I sum up my second childbirth with a short version of the story. “I woke up one morning, got in the bathtub, gave one big push, and my son was born.” The story is true and remarkably complete, though more details can be shared.
All through my pregnancy I had to believe that my labor would be easier, or at least shorter, than my first. My daughter had been born just two years before and with her I had a very healthy and active pregnancy, but really paid my dues during labor. This pregnancy had felt more typical in that I spent a lot of time feeling uncomfortable and sick. Despite warnings that it wouldn’t be helpful, and training to avoid such thoughts, I was downright scared of labor this time around. With my daughter, I hadn’t known what to expect and could make up whatever expectations I desired and therefore decided I would deal with labor well. Now I know the truth—I’m not the kind of person that finds labor “beautiful” or painless. It hurts and, for me, there are parts that are simply ugly. With my son, this was no different. I screamed. I felt pain. It hurt. But this time it lasted about 2 minutes as opposed to 2 days.
I started labor 5 days before my son was born.

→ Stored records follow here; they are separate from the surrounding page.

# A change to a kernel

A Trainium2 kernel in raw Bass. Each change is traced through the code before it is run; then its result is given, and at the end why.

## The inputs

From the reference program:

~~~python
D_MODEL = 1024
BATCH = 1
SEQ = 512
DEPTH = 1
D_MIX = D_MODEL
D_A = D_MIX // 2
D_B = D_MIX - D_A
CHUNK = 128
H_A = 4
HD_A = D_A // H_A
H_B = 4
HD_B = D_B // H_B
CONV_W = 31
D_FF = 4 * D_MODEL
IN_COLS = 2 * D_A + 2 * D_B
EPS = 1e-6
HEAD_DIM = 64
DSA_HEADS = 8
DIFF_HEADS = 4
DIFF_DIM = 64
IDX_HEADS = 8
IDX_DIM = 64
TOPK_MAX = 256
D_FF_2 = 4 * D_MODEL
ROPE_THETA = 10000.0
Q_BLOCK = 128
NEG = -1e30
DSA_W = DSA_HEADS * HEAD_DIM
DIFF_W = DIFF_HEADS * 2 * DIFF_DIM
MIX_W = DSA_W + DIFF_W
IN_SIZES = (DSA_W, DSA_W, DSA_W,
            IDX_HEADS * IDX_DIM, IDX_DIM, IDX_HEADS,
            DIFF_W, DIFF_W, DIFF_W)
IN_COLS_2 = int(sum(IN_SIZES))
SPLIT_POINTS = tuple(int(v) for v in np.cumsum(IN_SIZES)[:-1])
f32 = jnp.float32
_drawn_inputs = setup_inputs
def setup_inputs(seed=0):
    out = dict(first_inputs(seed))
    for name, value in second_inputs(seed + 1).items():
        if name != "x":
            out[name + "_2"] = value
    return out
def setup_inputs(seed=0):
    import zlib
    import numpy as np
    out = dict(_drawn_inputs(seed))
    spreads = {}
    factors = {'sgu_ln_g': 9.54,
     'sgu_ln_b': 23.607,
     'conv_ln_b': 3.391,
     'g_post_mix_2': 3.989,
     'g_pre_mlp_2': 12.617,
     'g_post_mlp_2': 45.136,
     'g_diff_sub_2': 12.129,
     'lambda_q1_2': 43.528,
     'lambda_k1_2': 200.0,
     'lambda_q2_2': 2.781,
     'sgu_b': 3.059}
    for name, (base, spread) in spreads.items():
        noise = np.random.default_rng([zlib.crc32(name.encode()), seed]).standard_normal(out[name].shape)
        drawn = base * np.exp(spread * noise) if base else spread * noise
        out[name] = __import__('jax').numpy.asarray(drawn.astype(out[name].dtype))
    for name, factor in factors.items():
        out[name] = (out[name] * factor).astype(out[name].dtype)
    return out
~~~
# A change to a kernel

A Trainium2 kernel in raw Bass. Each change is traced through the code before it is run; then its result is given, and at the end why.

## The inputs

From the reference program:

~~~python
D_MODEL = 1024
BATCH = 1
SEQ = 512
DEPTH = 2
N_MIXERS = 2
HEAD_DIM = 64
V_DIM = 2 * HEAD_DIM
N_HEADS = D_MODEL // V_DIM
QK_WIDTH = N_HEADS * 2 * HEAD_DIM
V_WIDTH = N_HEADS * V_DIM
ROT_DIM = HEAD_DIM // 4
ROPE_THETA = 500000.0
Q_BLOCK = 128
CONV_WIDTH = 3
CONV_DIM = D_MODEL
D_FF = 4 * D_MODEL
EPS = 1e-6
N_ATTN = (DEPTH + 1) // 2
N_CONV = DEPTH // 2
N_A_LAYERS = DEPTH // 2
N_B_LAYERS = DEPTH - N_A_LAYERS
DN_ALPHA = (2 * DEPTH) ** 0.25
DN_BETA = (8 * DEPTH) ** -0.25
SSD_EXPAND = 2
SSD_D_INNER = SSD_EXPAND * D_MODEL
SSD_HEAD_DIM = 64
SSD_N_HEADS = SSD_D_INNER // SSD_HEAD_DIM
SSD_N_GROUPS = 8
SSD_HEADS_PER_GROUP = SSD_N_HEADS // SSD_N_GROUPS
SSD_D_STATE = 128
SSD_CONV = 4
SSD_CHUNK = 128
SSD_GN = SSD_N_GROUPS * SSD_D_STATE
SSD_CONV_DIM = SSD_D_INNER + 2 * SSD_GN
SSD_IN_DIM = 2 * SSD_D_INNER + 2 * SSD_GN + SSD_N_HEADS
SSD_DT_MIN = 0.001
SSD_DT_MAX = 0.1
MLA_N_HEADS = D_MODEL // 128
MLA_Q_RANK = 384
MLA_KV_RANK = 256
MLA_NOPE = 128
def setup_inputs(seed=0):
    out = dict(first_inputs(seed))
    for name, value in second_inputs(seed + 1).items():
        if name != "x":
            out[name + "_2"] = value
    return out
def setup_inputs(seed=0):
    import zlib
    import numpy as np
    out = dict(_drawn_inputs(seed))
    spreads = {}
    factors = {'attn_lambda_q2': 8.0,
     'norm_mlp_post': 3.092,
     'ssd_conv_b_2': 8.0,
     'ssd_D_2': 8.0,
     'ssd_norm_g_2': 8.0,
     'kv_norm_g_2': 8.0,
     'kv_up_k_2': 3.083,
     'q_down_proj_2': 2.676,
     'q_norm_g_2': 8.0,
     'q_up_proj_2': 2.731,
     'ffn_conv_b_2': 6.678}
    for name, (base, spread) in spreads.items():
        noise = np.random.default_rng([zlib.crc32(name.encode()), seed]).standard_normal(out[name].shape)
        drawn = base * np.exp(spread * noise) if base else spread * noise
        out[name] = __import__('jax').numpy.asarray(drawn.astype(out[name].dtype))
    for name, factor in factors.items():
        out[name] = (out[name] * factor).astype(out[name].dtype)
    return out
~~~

While I had been having Braxton Hicks contractions since week 20, I started to feel painful contractions on Friday. I know what a labor contraction feels like and this was it. Some call this “false labor” or even just more intense Braxton Hicks, but after some research and first-hand experience, I maintain that prodromal labor is the real thing. It’s just very slow and manifests itself in a start/stop manner. I’d have contractions for an hour and then nothing for 6 hours to a day before it would come back again. I believe this is our bodies’ way of slowly moving through labor. Abby helped me through this time, always available, listening and offering advice when needed.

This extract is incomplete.